OABC is a rectangle inscribed in a quadrant of a circle of radius \[10\;cm\]. If OA = \[2\sqrt 5 \;cm\]. Find the area of the rectangle.

Answer 1

Hint: First draw an appropriate diagram for the given question. Use the Pythagoras theorem for the triangle formed by the sides and diagonal of the rectangle and then find the breadth of the rectangle.

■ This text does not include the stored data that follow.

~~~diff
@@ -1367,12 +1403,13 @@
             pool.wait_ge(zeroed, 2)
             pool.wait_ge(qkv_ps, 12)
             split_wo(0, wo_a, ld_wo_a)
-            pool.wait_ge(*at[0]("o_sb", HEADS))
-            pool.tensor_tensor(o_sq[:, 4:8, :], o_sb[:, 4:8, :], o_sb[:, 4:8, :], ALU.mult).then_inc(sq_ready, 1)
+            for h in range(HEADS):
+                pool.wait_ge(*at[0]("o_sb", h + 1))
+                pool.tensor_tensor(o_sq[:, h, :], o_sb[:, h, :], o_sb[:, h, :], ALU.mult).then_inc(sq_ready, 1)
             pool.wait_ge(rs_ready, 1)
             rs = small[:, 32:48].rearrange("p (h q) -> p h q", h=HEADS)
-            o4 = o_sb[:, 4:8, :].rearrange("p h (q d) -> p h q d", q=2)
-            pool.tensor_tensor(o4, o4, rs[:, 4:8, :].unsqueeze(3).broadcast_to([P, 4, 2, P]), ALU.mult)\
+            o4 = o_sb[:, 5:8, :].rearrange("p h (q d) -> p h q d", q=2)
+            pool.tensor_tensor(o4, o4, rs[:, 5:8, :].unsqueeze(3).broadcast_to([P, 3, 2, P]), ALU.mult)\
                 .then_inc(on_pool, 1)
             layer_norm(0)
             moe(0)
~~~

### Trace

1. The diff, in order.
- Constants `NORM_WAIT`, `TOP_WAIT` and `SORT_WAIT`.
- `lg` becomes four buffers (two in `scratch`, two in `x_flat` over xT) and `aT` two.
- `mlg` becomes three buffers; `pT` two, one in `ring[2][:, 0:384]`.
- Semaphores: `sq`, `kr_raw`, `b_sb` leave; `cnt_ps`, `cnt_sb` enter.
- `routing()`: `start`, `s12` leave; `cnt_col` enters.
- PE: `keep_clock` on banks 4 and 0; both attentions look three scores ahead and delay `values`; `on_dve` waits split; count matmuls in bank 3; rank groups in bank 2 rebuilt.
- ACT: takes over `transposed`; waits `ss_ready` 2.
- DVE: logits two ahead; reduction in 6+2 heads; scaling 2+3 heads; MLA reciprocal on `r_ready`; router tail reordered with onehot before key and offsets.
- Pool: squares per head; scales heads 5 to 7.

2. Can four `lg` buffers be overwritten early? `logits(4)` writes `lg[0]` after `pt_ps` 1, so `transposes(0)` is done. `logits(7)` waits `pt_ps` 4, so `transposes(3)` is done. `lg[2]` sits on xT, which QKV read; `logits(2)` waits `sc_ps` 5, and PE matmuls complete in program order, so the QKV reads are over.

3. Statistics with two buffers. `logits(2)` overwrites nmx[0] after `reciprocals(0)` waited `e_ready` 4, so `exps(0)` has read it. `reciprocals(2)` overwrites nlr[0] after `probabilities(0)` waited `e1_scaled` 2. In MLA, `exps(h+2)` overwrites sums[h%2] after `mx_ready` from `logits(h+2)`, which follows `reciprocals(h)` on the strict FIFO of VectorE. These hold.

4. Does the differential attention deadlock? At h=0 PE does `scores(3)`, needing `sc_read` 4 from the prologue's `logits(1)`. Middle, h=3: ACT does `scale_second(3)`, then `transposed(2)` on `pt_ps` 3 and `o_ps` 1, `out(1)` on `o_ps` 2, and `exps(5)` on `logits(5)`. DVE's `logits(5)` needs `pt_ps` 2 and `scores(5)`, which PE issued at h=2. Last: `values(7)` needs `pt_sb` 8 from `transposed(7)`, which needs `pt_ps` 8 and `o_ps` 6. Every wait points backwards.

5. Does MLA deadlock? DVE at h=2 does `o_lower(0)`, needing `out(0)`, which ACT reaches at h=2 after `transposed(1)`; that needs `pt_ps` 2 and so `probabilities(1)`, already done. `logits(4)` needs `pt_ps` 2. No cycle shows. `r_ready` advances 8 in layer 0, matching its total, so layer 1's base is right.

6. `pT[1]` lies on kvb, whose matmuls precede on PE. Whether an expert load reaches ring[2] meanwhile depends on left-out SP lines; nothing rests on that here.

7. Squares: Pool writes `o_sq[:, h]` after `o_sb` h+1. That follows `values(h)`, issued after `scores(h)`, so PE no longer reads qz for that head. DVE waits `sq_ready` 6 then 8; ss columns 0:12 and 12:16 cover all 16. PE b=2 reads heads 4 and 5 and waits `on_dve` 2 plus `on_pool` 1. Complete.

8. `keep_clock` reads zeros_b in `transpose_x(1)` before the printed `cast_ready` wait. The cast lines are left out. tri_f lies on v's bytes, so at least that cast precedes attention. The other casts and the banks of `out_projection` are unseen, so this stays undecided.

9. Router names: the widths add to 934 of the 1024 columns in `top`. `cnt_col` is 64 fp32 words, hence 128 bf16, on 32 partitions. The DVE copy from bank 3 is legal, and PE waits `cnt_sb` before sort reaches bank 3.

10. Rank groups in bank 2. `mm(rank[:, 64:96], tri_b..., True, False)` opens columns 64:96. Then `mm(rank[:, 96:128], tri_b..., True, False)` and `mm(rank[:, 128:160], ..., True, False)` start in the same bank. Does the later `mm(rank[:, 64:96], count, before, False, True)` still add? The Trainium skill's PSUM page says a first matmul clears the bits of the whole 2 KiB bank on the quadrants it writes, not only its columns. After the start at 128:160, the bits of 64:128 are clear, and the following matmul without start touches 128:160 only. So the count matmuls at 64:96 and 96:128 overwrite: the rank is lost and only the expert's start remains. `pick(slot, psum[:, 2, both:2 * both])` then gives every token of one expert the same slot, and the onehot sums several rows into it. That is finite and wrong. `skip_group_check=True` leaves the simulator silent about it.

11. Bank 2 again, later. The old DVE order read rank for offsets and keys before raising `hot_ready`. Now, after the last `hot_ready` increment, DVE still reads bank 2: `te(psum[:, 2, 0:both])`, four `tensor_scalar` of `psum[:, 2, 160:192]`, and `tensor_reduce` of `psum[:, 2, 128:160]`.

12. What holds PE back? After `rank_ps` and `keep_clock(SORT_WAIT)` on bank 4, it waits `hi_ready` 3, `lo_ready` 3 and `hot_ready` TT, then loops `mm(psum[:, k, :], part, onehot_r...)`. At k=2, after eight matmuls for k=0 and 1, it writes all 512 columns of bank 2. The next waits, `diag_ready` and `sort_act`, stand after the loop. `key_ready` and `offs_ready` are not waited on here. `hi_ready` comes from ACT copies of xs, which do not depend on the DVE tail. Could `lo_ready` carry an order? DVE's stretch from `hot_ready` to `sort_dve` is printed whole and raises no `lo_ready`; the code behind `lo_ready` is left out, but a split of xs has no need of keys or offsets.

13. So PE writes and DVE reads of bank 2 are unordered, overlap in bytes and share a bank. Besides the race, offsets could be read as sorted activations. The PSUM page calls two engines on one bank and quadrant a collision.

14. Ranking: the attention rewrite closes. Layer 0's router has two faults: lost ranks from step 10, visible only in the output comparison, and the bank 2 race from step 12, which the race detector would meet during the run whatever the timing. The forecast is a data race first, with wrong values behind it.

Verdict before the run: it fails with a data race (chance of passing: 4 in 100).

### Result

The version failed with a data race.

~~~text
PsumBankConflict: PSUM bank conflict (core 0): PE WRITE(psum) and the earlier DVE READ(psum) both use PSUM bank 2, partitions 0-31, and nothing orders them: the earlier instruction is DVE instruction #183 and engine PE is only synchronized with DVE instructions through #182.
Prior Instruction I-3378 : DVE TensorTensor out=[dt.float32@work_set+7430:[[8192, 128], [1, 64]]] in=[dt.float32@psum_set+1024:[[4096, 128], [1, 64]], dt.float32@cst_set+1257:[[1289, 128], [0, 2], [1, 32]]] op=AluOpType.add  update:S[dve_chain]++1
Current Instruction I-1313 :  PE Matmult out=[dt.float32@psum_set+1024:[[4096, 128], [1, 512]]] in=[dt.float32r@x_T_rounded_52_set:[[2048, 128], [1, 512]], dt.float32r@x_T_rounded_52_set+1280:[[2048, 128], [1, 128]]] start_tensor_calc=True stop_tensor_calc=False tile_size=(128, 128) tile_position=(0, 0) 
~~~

Complete step-by-step answer:
OABC is a rectangle inscribed in a quadrant of a circle of radius \[10\;cm\]. If OA = \[2\sqrt 5 \;cm\].

When we are solving this type of question, we need to follow the steps provided in the hint part above.
As we are given OA = \[2\sqrt 5 \;cm\]
In Rectangle \[\angle A = \angle B = \angle C = \angle O = {90^0}\]
So, \[\Delta OAB\]is a Right Angle triangle we can apply to Pythagoras Theorem.
OB = radius of circle that is given
OB = \[10\;cm\]
OA = given
Hypotenuse = OB = \[10\;cm\]
Base = OA = \[2\sqrt 5 \;cm\]
Perpendicular = AB =?
By Pythagoras Theorem
\[{(OB)^2} = {(OA)^2} + {(AB)^2}\]
Substitute OB = \[10\;cm\]and OA = \[2\sqrt 5 \;cm\]
\[
\Rightarrow {(10)^2} = {(2\sqrt 5 )^2} + {(AB)^2} \\
\Rightarrow {(AB)^2} = {(10)^2} - {(2\sqrt 5 )^2} \
                                        = 100 - 20 \\
\Rightarrow {(AB)^2} = 80 \\
\Rightarrow AB = \sqrt {80} = 4\sqrt 5 \;cm \
 \]
Now area of rectangle OABC = \[length \times width\]
length = OA
width = OB
 $ \Rightarrow $ Area = \[OA{\text{ }} \times {\text{ }}AB\]
OA = \[2\sqrt 5 cm\], AB = \[4\sqrt 5 \;cm\]
 $ \Rightarrow $ Area = \[2\sqrt 5 \times {\text{4}}\sqrt 5 = 8 \times 5 = 40\;c{m^2}\]
Hence, the area of the rectangle is \[40\;c{m^2}\].

Note: Please take care of the calculations in the Pythagoras theorem to evaluate the square roots and also take care that the diagram is appropriate for the question and one end of the rectangle is on the center of the circle.